Logically these would be where the sculpture would be frequently touched. Since this is a fantasy, I use the gold high lights to direct your eyes thoughout the composition.
Shall we take a tour?
Look at the two slender branches hanging diagonally above. Those are pricked out with gold.
Do you notice the gold? No, but you notice their delicacy and the weight of the leaves.
Since this is the first sculpture you see from my garden gate, I wanted it to read from 70 feet away, so I want contrast. If you want more subtlety, push everything back with thin layers of glaze.
Notice too, how the blues keeps the browns from going flat.
With a very limited palatte you can get an amazing feeling of depth.
These blossoms, above, are the big finale as this sculpture reads right to left. It's where your eyes wind up. The blue drips are the most vivid right here.....
..........Where they lead your eyes to explore the ground, the suggestion of gravel, the fallen leaves.
At the far right, the first blossom to fall tells of time passing.

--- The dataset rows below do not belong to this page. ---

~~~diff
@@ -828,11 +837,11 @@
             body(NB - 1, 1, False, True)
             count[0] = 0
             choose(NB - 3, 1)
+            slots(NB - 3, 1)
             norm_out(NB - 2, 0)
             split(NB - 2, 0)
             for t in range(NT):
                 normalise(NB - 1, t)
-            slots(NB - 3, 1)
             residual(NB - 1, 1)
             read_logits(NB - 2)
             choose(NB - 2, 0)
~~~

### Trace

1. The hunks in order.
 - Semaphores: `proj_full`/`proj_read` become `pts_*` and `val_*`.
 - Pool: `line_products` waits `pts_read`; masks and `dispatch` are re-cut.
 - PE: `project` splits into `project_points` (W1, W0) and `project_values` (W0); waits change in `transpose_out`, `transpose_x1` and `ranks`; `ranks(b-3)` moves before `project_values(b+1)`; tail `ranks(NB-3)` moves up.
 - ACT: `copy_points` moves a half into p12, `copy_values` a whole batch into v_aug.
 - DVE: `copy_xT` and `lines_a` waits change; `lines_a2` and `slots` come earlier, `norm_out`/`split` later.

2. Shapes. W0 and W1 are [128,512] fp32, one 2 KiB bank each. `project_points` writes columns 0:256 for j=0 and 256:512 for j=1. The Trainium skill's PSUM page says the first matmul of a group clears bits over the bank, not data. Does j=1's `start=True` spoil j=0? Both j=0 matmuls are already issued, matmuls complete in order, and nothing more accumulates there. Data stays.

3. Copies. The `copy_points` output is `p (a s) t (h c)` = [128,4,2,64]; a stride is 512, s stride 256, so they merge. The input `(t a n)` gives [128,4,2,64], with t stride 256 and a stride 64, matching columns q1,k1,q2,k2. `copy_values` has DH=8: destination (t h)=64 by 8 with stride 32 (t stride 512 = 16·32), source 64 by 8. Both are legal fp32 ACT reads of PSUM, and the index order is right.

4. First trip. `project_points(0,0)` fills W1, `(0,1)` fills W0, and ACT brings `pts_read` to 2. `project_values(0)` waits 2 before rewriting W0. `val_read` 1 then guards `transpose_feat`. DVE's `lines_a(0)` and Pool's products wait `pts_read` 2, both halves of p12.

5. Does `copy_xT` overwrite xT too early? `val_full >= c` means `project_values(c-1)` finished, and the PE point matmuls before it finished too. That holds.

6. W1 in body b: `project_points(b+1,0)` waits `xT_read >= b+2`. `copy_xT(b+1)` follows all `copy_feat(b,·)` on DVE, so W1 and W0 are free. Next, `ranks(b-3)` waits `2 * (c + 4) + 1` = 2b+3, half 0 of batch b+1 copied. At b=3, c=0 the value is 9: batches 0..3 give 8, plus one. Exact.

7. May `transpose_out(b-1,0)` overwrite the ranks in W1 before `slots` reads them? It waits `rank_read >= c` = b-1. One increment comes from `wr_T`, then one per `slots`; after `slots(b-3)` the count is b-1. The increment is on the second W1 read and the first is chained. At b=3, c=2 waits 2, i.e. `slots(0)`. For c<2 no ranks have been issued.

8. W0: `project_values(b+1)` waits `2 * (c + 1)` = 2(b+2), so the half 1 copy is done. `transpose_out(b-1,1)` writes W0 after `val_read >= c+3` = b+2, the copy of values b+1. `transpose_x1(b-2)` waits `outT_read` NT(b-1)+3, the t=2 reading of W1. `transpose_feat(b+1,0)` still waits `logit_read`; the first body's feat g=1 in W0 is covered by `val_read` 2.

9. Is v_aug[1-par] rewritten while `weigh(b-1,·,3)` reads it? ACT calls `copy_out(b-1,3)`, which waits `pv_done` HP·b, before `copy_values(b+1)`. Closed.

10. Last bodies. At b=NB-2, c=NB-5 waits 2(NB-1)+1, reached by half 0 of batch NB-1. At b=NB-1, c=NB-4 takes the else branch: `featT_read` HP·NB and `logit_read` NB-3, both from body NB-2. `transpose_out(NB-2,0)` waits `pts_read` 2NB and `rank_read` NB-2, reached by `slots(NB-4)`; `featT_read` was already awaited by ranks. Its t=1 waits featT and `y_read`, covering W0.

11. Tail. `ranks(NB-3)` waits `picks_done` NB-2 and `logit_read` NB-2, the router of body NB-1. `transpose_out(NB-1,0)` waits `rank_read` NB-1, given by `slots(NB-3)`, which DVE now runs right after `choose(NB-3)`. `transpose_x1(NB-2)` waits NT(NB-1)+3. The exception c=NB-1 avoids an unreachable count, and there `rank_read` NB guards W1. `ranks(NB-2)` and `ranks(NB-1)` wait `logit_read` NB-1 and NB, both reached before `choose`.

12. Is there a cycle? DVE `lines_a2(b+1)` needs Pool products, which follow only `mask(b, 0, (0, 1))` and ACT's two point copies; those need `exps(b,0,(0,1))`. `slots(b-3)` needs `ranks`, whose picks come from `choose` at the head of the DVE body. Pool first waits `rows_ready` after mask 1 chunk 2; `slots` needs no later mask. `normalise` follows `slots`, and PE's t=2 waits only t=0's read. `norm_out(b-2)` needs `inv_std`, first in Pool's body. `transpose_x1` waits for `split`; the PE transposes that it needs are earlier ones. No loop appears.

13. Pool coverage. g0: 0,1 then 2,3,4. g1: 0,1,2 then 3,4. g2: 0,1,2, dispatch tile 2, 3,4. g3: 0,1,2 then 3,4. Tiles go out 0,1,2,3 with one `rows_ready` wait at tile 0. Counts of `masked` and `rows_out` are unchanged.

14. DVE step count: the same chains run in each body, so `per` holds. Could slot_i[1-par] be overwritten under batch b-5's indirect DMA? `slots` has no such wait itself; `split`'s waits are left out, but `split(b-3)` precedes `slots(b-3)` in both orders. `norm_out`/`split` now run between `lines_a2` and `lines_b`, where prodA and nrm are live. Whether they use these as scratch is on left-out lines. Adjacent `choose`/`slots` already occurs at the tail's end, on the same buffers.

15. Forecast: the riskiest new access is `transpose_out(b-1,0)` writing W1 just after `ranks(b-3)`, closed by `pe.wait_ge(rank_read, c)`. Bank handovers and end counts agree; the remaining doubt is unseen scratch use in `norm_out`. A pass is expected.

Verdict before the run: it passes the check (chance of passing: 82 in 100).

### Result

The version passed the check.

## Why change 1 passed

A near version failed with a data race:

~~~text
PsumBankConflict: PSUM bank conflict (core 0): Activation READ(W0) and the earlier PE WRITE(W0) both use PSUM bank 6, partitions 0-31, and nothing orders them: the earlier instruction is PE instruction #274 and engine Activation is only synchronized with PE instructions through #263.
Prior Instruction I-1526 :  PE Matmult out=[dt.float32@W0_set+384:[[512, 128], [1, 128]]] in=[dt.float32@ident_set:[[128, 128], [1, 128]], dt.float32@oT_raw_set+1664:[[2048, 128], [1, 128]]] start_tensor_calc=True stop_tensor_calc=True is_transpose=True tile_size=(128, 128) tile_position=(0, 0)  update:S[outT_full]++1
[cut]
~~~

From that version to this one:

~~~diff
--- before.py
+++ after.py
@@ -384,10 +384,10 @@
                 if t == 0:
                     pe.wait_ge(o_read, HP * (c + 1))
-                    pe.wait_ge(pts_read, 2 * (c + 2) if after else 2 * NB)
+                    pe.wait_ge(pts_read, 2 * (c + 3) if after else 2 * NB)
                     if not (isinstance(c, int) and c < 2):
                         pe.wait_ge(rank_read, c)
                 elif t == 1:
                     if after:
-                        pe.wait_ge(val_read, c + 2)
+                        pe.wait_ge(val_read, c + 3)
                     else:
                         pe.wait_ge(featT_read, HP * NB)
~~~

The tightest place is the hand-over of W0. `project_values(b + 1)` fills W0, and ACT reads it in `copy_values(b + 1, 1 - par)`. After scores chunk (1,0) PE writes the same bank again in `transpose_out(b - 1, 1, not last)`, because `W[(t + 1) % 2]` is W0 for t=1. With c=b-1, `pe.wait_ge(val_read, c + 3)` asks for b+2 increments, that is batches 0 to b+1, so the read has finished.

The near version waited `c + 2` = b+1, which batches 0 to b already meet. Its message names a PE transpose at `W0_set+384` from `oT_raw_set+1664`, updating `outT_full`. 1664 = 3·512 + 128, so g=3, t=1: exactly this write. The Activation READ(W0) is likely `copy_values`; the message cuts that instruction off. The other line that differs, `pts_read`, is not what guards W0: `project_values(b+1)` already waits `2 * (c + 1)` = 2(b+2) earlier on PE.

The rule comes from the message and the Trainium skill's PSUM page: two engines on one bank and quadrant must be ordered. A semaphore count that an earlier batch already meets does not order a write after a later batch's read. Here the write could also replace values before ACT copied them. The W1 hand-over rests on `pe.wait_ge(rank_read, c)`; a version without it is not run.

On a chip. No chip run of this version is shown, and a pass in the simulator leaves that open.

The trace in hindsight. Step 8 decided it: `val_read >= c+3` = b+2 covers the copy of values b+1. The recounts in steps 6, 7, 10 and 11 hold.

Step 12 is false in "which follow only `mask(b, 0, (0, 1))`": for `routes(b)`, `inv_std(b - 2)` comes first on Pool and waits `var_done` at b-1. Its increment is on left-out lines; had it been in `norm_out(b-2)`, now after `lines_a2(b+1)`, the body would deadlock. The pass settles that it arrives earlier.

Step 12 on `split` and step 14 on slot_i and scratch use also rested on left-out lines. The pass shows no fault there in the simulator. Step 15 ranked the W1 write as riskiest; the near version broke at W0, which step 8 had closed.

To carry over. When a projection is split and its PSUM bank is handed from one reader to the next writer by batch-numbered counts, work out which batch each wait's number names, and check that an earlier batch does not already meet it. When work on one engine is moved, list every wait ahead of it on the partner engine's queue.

The plant that inspired this art was an enormous 70 + year old King George rhododendron. I took elements from it, like this torn and slowly healing branch to base the composition and contrast with the enormous fragrant spring blossoms.
In addition to being a tribute portrait of a great plant, this entire sculpture is playing games with relief depth and flatness, figure and ground, realism and abstraction. The paint, ooops, "patina" is just one more tool to help that illusion.
Until you can afford to cast your work in bronze, learn how to create a beautiful, beleiveable
It's what I'm doing.
1 comment:
Nice work and a very well explained process. I used to work with copper sulfate dissolved in water over the concrete, this works itself making stains green, light blue and black similar to the cooper/bronze rust. you need more time and can hardly control the process and that is part of its charm.